August 17, 2004


Metal-hydride hydrogen storage seen as practical alternative to gaseous hydrogen

Palm Desert, California – Texaco Ovonic Hydrogen Systems, a joint venture of Energy Conversion Devices, Inc. and ChevronTexaco Technology Ventures LLC, is developing a metal-hydride hydrogen storage system for a modified hydrogen-electric version of a popular hybrid sedan.

The modified hydrogen hybrid will be available for test drives at the South Coast Air Quality Management District’s “Hydrogen – Fuelling the Clean Air Future” conference today at the J.W. Marriott Desert Springs Resort in Palm Desert, California.

“We believe that one of the key enabling technologies for implementing the hydrogen economy … now … is our metal hydride storage solution,” says Bill Roth, Chief Operating Officer of TOHS. “Our storage system could be used today in cars and trucks that operate with either internal combustion engines or fuel cells, it could also be used as an alternative to batteries for power back-up systems, as a fuel alternative for on-site generation, and it could be installed in just about any end-use application that today uses traditional hydrocarbon fuels.”

TOHS’ solid hydrogen storage system works by absorbing hydrogen in a metal powder, with the hydrogen and powder bonding at the atomic level upon contact. Removing heat drives this absorption process. Hydrogen is released out of the metal powder and into the vehicle’s fuel system by adding heat to reverse the chemical reaction. Those who have driven the modified hydrogen hybrid vehicle say the system works as seamlessly as the more conventional gasoline tank and fuel pump systems found in today’s automobiles.

This converted hydrogen hybrid has led to a follow-on South Coast AQMD program that will add five more hybrid sedans modified to run on hydrogen stored in TOHS’ solid hydrogen storage medium by next spring.

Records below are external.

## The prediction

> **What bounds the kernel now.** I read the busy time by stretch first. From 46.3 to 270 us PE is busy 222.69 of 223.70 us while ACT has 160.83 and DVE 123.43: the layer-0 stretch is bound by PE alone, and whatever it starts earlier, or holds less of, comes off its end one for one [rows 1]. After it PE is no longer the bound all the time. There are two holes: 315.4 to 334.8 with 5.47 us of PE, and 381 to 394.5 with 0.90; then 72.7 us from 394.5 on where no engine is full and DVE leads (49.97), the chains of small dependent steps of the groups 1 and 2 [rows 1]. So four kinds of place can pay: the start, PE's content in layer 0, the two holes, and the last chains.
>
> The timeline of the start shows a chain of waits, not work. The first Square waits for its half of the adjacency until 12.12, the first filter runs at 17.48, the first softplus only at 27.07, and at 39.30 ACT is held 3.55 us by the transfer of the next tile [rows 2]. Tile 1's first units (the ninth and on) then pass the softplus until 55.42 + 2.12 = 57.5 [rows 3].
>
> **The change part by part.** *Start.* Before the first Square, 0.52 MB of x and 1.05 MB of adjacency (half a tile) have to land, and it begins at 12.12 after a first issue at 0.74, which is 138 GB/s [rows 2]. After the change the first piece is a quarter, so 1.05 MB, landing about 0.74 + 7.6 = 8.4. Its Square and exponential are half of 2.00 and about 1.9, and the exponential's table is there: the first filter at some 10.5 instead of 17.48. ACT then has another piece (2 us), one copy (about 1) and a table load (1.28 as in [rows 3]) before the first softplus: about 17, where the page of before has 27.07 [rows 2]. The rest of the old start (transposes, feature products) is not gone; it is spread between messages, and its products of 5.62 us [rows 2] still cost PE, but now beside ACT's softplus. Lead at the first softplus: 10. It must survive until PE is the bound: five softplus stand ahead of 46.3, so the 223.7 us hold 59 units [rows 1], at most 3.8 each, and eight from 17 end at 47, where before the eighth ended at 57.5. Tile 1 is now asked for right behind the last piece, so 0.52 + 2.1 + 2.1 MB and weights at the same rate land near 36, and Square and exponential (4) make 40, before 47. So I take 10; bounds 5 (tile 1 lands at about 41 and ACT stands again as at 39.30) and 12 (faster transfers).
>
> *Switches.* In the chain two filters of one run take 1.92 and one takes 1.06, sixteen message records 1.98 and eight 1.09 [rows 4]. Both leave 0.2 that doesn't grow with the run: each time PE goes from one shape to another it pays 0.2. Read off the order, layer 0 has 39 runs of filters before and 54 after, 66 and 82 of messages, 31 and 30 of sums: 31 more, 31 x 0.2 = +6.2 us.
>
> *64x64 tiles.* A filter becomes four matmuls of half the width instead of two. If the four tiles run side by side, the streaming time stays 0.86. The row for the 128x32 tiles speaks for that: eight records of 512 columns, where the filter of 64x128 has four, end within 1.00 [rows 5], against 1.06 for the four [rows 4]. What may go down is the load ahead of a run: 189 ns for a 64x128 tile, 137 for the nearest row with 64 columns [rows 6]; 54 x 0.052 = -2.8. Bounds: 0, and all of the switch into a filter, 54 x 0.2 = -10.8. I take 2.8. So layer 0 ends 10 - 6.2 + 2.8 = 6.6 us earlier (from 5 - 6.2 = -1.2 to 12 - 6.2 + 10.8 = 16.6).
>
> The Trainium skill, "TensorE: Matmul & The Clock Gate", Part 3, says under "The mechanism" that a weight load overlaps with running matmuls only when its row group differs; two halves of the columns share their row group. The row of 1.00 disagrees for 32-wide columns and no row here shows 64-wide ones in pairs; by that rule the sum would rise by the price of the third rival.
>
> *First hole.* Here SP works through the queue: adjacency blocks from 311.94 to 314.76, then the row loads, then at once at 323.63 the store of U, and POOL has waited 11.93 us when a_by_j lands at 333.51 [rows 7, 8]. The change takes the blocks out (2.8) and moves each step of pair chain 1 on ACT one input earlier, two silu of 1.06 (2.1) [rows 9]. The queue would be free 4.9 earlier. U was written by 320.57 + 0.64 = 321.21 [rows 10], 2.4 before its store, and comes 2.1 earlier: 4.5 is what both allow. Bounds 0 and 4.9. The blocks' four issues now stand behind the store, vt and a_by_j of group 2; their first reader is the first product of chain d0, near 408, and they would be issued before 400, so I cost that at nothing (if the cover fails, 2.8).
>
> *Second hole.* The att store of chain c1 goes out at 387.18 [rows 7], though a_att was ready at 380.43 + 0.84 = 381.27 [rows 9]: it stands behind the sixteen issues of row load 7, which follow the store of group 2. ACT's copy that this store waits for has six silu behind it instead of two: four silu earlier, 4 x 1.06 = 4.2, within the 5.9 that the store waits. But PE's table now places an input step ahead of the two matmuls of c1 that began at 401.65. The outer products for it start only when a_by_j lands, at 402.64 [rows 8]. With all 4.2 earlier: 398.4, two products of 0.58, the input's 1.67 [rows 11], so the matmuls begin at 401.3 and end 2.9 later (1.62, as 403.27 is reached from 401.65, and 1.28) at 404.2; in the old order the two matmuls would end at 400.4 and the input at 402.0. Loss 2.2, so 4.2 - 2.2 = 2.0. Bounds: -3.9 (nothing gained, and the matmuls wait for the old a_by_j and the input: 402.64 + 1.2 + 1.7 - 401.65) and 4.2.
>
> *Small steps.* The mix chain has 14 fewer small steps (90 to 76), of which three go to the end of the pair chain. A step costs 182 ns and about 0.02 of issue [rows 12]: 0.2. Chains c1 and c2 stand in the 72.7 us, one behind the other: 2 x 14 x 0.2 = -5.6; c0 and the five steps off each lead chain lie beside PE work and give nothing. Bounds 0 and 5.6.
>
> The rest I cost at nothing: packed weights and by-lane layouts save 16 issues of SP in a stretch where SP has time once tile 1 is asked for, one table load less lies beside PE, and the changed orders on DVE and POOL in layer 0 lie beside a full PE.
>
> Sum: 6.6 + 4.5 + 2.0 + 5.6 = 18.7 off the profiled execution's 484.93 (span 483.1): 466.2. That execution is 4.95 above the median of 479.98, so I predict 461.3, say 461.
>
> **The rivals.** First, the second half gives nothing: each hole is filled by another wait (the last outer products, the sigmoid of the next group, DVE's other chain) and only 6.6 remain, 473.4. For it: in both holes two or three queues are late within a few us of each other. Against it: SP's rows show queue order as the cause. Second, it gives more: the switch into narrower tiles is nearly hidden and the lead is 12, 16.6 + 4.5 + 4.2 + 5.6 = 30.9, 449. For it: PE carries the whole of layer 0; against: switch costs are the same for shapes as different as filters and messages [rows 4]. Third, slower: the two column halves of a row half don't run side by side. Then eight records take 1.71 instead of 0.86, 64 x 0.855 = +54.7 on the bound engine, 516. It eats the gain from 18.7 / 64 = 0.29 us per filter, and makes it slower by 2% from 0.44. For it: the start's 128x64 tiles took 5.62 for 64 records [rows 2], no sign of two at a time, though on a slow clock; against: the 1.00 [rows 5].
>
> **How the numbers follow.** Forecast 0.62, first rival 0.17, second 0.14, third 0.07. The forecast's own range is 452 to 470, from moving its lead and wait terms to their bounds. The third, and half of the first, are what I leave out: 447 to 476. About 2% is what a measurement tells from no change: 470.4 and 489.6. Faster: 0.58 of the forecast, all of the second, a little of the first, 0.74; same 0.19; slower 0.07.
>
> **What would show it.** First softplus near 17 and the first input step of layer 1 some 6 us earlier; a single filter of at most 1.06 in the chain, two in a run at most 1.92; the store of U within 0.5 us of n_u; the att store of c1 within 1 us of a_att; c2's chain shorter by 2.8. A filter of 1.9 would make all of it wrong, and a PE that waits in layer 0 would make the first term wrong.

In an environment where 5,000 psi gaseous hydrogen storage provides insufficient driving range and 10,000 psi systems are being developed, the TOHS solid hydrogen storage system offers the option of storing hydrogen at a low 250 psi. Refuelling, which occurs at the relatively low pressure of 1,500 psi, takes under 10 minutes. In the future, when used with hybrids, this low- pressure, solid hydrogen storage technology has the potential to deliver the same kind of range, driving experience, and refuelling convenience expected of the vehicles we drive today.

Metal-hydride hydrogen storage is not new – Mazda developed a similar system in the early 90s.